Problem description:
After locating "hT per trip." in the listing below, copy that line and each one after it exactly, ending with the line that has "9. Accumulation flags".
____
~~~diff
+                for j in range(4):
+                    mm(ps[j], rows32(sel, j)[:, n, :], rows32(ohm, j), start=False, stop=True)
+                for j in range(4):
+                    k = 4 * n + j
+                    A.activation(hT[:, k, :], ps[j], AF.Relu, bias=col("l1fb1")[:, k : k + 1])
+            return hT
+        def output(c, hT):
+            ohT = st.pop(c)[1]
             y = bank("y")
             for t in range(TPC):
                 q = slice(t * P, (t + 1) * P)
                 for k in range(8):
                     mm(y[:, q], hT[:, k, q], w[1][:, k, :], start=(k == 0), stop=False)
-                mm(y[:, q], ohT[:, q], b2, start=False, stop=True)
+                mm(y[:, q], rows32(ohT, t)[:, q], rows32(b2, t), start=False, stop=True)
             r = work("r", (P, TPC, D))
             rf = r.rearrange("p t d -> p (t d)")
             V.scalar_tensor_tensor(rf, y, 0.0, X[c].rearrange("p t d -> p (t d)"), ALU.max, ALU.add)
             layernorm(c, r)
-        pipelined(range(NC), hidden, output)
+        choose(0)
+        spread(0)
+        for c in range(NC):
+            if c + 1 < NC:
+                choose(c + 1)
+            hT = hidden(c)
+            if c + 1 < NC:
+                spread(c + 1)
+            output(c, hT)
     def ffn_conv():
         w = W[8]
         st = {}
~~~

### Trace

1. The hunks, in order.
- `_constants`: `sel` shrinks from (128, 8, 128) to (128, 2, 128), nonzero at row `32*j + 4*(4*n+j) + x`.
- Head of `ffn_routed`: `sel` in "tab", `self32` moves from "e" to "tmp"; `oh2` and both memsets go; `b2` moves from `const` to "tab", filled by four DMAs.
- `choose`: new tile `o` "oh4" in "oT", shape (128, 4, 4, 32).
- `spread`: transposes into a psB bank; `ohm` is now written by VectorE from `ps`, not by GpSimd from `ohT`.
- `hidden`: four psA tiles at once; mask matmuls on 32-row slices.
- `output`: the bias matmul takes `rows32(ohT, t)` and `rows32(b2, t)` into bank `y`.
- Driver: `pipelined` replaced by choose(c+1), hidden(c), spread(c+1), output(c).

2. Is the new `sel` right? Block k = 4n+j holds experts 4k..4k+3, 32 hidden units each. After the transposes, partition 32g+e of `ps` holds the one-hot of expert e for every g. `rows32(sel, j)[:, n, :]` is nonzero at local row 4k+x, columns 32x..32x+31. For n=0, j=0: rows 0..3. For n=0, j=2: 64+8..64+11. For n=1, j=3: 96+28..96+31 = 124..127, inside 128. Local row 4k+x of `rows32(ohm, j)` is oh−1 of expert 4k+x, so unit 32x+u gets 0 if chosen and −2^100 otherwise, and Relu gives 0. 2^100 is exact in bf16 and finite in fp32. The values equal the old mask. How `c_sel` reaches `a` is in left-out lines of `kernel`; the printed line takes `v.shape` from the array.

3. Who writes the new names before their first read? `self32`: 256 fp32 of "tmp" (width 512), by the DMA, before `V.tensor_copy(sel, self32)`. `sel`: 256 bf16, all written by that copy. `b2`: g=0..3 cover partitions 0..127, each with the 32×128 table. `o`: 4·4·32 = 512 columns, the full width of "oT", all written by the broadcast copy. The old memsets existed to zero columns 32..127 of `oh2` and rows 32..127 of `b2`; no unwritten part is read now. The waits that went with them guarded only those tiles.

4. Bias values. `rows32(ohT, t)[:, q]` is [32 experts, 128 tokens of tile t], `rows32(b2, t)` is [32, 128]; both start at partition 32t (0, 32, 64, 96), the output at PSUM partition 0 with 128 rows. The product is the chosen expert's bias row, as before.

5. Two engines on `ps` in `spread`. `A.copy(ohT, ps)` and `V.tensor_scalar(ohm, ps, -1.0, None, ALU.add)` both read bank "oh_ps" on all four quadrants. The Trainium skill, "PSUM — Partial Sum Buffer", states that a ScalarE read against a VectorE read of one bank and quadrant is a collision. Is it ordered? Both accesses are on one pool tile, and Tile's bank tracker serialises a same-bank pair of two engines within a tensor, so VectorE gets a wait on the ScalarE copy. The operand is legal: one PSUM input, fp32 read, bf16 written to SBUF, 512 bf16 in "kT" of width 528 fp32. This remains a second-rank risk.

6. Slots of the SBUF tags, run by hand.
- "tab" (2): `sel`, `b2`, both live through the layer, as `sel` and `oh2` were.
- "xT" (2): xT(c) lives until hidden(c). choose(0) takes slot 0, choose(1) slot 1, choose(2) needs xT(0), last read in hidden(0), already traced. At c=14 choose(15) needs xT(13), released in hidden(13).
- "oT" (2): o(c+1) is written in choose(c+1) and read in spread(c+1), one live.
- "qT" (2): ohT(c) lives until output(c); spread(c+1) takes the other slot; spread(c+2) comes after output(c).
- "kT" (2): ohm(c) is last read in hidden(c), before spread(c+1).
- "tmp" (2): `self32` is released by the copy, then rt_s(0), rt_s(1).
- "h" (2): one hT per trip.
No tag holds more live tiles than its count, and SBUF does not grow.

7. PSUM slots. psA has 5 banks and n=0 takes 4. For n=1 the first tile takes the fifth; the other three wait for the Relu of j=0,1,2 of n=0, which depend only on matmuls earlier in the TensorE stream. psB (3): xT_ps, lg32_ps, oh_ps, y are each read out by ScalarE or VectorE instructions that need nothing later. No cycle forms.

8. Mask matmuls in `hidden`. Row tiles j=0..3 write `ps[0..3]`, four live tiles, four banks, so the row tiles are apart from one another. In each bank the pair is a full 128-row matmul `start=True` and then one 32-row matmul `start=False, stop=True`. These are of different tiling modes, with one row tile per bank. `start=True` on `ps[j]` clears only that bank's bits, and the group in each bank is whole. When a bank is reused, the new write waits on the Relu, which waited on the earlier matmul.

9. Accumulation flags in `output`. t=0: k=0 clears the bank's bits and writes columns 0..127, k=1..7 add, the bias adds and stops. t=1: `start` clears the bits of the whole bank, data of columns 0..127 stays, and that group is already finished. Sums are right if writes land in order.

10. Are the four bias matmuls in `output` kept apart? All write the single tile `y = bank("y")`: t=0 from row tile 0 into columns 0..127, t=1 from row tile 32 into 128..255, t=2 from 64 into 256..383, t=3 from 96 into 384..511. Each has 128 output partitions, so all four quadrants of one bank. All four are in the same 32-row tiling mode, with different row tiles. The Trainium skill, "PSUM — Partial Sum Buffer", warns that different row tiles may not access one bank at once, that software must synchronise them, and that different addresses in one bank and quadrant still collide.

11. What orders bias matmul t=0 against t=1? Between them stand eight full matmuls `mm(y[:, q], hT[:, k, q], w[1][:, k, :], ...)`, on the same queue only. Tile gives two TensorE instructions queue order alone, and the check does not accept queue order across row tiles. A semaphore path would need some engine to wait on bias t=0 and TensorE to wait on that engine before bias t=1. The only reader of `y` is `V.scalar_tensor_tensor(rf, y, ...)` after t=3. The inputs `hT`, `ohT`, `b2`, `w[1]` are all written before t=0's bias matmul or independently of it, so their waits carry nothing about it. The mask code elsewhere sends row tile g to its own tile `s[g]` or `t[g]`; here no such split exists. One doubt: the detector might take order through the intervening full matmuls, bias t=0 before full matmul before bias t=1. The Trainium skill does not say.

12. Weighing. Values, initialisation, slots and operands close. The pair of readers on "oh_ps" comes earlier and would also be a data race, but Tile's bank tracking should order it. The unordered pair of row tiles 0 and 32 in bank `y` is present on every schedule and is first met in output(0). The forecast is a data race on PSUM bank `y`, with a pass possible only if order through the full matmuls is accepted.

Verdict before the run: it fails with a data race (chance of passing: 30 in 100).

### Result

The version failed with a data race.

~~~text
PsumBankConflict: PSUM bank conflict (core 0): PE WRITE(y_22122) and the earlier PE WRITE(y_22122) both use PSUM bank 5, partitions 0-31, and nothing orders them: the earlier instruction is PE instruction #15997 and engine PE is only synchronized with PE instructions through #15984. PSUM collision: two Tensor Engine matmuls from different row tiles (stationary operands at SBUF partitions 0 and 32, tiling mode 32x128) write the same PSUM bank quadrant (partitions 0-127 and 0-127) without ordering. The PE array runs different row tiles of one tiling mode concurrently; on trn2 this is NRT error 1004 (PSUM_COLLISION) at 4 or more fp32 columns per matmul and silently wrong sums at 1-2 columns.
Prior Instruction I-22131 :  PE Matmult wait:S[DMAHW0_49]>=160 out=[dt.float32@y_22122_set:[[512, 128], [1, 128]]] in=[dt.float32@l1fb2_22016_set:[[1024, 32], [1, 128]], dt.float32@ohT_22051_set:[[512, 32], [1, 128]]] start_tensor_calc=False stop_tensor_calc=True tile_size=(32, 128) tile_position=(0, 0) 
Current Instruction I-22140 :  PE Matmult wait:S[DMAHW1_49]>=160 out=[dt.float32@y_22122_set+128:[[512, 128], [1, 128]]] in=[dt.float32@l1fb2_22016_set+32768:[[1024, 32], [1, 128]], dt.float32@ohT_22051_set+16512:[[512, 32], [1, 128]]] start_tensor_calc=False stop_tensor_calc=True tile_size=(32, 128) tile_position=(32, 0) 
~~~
____
Task response:
- "h" (2): one hT per trip.
No tag holds more live tiles than its count, and SBUF does not grow.

7. PSUM slots. psA has 5 banks and n=0 takes 4. For n=1 the first tile takes the fifth; the other three wait for the Relu of j=0,1,2 of n=0, which depend only on matmuls earlier in the TensorE stream. psB (3): xT_ps, lg32_ps, oh_ps, y are each read out by ScalarE or VectorE instructions that need nothing later. No cycle forms.

8. Mask matmuls in `hidden`. Row tiles j=0..3 write `ps[0..3]`, four live tiles, four banks, so the row tiles are apart from one another. In each bank the pair is a full 128-row matmul `start=True` and then one 32-row matmul `start=False, stop=True`. These are of different tiling modes, with one row tile per bank. `start=True` on `ps[j]` clears only that bank's bits, and the group in each bank is whole. When a bank is reused, the new write waits on the Relu, which waited on the earlier matmul.

9. Accumulation flags in `output`. t=0: k=0 clears the bank's bits and writes columns 0..127, k=1..7 add, the bias adds and stops. t=1: `start` clears the bits of the whole bank, data of columns 0..127 stays, and that group is already finished. Sums are right if writes land in order.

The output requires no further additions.